#### YOUR ASSIGNMENT
With the first line below as the start and the line containing "The direction was" as the end, copy every line between them exactly, ends included.

--- PROVIDED INFORMATION Enclosed Below ---

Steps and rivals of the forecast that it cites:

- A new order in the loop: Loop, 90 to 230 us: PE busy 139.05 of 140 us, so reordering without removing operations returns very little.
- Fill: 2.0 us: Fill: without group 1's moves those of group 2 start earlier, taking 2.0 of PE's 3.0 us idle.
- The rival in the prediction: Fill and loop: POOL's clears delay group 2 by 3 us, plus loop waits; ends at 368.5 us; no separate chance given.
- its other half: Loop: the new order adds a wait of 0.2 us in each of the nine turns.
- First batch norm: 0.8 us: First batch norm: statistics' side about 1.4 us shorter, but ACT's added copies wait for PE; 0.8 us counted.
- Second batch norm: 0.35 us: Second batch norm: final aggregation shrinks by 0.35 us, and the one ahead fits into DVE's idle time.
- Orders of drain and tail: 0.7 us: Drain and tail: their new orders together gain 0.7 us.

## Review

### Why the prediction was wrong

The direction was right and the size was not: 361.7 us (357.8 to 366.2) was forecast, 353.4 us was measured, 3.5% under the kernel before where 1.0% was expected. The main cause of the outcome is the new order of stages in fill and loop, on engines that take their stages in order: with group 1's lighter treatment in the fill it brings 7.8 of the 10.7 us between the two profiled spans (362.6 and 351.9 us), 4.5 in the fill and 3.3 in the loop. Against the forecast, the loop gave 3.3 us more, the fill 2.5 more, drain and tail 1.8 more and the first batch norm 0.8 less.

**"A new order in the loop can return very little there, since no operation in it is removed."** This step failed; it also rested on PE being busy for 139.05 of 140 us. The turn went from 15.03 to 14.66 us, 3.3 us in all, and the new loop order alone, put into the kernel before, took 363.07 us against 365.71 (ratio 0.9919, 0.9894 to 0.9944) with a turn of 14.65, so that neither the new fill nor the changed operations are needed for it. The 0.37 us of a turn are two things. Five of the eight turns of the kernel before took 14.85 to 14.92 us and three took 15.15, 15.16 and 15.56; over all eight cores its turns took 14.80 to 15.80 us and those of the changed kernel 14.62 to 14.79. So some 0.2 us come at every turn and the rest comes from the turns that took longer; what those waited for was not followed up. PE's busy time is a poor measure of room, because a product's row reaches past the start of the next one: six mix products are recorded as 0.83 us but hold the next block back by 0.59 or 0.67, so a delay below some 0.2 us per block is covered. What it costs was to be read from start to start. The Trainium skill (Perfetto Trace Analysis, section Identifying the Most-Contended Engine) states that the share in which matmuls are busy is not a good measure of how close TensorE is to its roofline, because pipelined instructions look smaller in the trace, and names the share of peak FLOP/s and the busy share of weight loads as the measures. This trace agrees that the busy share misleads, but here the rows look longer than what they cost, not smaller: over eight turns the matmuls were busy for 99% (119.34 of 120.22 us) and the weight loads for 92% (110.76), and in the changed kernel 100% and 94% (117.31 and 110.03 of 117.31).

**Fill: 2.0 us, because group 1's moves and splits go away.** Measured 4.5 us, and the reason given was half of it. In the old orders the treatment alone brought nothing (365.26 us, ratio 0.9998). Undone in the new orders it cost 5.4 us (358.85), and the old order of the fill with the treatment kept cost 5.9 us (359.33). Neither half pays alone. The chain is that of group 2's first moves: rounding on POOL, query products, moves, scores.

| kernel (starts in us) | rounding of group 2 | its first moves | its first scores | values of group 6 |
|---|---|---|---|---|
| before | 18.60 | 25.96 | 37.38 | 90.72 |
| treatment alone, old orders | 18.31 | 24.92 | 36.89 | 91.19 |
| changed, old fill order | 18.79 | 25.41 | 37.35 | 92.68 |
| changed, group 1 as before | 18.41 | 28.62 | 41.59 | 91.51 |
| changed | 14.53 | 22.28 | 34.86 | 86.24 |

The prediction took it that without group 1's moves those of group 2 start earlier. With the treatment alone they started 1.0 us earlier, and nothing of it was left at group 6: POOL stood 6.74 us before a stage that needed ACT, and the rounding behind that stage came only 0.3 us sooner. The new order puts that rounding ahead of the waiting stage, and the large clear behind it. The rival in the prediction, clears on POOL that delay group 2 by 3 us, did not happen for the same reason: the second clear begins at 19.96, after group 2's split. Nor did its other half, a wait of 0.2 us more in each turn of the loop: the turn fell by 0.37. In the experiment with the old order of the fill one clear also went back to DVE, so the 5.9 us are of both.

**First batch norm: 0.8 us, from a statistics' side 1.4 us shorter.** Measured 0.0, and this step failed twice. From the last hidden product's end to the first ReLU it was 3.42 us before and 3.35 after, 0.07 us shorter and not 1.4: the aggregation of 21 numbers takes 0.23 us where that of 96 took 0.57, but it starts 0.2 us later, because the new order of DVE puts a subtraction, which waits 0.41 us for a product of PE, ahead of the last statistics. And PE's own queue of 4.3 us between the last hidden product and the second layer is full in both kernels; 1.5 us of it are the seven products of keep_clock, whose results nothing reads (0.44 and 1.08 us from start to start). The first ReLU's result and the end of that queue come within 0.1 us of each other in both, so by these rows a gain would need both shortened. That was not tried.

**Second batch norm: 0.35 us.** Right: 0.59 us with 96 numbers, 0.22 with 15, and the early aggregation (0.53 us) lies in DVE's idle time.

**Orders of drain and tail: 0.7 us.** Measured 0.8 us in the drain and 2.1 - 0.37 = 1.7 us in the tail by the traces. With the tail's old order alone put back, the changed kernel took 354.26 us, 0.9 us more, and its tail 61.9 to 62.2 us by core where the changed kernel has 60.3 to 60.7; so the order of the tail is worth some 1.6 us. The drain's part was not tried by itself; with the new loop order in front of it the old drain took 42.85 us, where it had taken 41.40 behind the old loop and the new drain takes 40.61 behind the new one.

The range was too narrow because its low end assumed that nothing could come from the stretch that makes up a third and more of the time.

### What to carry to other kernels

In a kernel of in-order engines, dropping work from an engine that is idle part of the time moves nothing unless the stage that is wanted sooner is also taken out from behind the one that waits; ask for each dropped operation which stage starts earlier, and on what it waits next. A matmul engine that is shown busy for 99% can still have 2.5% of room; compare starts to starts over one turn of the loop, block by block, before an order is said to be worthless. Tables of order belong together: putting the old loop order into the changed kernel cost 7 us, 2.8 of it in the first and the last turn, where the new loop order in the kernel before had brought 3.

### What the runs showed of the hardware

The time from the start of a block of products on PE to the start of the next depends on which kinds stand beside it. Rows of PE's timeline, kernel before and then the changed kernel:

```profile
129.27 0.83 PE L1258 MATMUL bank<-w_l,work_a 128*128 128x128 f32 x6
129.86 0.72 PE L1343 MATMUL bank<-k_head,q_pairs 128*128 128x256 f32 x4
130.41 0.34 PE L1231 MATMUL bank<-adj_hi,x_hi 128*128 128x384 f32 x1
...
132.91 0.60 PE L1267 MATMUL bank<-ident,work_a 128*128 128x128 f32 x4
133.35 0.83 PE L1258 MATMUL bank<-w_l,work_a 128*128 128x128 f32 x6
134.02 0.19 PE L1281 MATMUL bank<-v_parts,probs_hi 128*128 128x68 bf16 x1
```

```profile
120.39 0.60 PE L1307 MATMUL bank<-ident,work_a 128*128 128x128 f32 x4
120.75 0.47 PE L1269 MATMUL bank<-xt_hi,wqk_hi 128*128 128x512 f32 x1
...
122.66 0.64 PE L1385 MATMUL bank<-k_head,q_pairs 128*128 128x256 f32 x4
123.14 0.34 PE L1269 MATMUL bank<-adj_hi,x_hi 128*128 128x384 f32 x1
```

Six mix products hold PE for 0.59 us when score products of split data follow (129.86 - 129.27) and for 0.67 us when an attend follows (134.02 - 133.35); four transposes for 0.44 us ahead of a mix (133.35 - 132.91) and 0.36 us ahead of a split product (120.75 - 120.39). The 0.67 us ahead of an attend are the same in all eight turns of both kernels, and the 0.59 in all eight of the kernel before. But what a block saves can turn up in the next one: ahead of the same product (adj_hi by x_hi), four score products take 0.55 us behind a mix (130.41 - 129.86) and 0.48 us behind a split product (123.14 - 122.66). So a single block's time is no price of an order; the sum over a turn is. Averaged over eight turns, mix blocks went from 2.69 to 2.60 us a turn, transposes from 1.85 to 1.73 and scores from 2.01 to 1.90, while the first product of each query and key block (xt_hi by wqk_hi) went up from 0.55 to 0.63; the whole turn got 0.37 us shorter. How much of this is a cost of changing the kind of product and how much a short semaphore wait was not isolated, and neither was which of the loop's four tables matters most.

--- End of Enclosed PROVIDED INFORMATION ---

#### OUTPUT BELOW
Steps and rivals of the forecast that it cites:

- A new order in the loop: Loop, 90 to 230 us: PE busy 139.05 of 140 us, so reordering without removing operations returns very little.
- Fill: 2.0 us: Fill: without group 1's moves those of group 2 start earlier, taking 2.0 of PE's 3.0 us idle.
- The rival in the prediction: Fill and loop: POOL's clears delay group 2 by 3 us, plus loop waits; ends at 368.5 us; no separate chance given.
- its other half: Loop: the new order adds a wait of 0.2 us in each of the nine turns.
- First batch norm: 0.8 us: First batch norm: statistics' side about 1.4 us shorter, but ACT's added copies wait for PE; 0.8 us counted.
- Second batch norm: 0.35 us: Second batch norm: final aggregation shrinks by 0.35 us, and the one ahead fits into DVE's idle time.
- Orders of drain and tail: 0.7 us: Drain and tail: their new orders together gain 0.7 us.

## Review

### Why the prediction was wrong

The direction was right and the size was not: 361.7 us (357.8 to 366.2) was forecast, 353.4 us was measured, 3.5% under the kernel before where 1.0% was expected. The main cause of the outcome is the new order of stages in fill and loop, on engines that take their stages in order: with group 1's lighter treatment in the fill it brings 7.8 of the 10.7 us between the two profiled spans (362.6 and 351.9 us), 4.5 in the fill and 3.3 in the loop. Against the forecast, the loop gave 3.3 us more, the fill 2.5 more, drain and tail 1.8 more and the first batch norm 0.8 less.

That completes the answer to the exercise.